Donald H. Layton Chief Executive Officer

Good morning and thank you for joining us to discuss our fourth quarter and full year 2018 financial and business results. We appreciate the opportunity to review our performance with you, and look forward to your questions.

2018 was another excellent year for Freddie Mac. Ten years after the financial crisis, our transformed business model continues to produce solid earnings. That transformed model also helps us fulfill our mission of promoting liquidity, stability and affordability to the U.S. mortgage market. And, we now do so in an economically efficient manner that properly values the taxpayer's support of the company.

I'd like to accomplish two things with this morning's discussion:

  • First, I'll cover our financial and business results for last year.

  • Second, I'll describe how fundamental changes in our business model have strengthened Freddie Mac and the overall housing finance system.

In 2018, we saw increased comprehensive income, a higher return on conservatorship capital, continuing growth in the guarantee book, and strong momentum in our efforts to shift credit risk away from the taxpayer and toward the private sector.

Let's start with the bottom line numbers. For the full year, we earned comprehensive income of $8.6 billion dollars. Adjusting for significant items, our 2018 comprehensive income was $8.4 billion dollars, an increase of four percent over 2017.

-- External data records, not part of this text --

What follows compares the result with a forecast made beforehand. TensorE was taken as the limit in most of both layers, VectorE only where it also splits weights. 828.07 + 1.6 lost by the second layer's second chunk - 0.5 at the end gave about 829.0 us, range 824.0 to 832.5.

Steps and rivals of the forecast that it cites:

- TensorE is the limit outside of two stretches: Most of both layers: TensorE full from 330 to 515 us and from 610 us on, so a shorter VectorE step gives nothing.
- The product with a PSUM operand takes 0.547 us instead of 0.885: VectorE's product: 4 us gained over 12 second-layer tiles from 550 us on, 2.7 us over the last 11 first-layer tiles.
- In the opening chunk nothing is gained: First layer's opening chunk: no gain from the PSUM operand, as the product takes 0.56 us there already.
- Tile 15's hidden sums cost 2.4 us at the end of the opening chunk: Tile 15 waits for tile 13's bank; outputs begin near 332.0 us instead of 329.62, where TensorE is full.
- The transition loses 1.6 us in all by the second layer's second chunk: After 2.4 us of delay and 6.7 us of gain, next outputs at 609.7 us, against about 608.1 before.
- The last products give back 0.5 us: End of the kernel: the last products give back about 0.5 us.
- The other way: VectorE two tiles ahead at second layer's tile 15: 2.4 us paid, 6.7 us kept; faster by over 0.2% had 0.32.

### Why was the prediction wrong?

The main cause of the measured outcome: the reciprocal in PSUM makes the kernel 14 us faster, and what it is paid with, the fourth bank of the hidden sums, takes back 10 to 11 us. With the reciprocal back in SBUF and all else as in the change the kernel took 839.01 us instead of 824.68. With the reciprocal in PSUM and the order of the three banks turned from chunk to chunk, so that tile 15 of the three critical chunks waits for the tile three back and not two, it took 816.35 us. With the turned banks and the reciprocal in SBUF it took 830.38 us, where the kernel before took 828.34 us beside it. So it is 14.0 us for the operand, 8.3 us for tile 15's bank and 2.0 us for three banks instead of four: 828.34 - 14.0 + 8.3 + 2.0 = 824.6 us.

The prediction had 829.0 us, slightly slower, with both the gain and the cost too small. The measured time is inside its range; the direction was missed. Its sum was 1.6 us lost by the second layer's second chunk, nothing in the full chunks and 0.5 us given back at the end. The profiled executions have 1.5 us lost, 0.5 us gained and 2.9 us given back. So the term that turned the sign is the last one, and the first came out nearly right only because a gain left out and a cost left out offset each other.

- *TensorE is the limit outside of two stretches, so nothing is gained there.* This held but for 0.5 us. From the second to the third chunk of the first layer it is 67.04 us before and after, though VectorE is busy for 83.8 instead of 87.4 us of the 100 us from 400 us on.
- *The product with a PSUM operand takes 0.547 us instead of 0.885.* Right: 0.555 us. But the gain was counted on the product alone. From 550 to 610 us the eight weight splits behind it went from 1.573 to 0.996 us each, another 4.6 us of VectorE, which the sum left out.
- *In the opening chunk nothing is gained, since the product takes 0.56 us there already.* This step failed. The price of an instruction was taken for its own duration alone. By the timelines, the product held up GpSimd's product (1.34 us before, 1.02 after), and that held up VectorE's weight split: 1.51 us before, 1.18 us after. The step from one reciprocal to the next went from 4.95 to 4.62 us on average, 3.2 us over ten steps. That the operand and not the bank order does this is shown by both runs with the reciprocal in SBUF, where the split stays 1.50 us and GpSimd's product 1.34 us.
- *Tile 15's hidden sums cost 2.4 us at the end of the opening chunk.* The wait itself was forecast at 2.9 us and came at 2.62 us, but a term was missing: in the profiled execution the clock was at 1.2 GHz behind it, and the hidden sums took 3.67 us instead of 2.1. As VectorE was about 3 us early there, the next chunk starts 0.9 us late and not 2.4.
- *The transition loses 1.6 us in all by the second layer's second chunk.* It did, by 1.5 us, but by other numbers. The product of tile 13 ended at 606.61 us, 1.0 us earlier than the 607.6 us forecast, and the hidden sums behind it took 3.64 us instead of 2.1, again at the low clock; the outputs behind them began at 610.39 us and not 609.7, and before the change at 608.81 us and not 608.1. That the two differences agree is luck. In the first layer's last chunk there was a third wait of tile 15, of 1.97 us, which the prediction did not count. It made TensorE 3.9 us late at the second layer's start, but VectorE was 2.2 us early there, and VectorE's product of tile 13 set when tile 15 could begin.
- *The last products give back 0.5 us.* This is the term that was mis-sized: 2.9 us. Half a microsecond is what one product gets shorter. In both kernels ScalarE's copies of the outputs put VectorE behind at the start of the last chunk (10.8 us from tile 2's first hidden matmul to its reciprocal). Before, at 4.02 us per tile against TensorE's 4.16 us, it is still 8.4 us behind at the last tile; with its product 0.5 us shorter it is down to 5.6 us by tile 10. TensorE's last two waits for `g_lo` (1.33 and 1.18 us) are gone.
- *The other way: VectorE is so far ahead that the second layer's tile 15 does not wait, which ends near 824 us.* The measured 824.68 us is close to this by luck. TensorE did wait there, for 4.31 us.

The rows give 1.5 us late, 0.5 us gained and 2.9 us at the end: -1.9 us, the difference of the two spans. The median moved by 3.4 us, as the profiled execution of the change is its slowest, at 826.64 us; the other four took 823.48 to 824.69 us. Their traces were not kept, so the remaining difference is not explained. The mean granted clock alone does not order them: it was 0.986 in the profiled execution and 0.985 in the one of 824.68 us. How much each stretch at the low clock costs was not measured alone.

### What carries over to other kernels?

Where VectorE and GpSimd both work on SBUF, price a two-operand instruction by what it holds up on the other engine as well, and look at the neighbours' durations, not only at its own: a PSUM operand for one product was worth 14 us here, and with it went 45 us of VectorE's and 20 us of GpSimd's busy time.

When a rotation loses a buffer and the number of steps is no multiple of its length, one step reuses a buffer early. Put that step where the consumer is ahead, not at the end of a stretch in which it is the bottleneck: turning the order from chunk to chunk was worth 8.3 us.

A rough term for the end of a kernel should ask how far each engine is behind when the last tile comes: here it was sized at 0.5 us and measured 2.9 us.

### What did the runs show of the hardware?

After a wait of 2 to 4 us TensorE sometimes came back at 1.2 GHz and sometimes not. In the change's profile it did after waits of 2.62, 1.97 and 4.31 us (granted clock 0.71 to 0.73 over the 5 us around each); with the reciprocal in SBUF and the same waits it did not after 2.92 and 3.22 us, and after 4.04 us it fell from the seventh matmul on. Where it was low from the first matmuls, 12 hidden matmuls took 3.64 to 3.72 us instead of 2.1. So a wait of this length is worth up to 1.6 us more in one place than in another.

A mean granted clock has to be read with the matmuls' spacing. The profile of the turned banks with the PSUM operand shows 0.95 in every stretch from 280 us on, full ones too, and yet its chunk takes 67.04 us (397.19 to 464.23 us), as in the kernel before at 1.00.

Market sensitive items resulted in just a $0.5 billion dollar reduction in earnings for the year; almost all due to interest rate movements. Of note, quarterly volatility of income in 2018 was significantly reduced by having hedge accounting in place.

Looking at the balance sheet, we saw good growth in our guarantee book at five percent, which means we're participating fully in overall mortgage market growth. As of December 31, total guaranteed assets stood at $2.1 trillion dollars, compared with $2 trillion the year before.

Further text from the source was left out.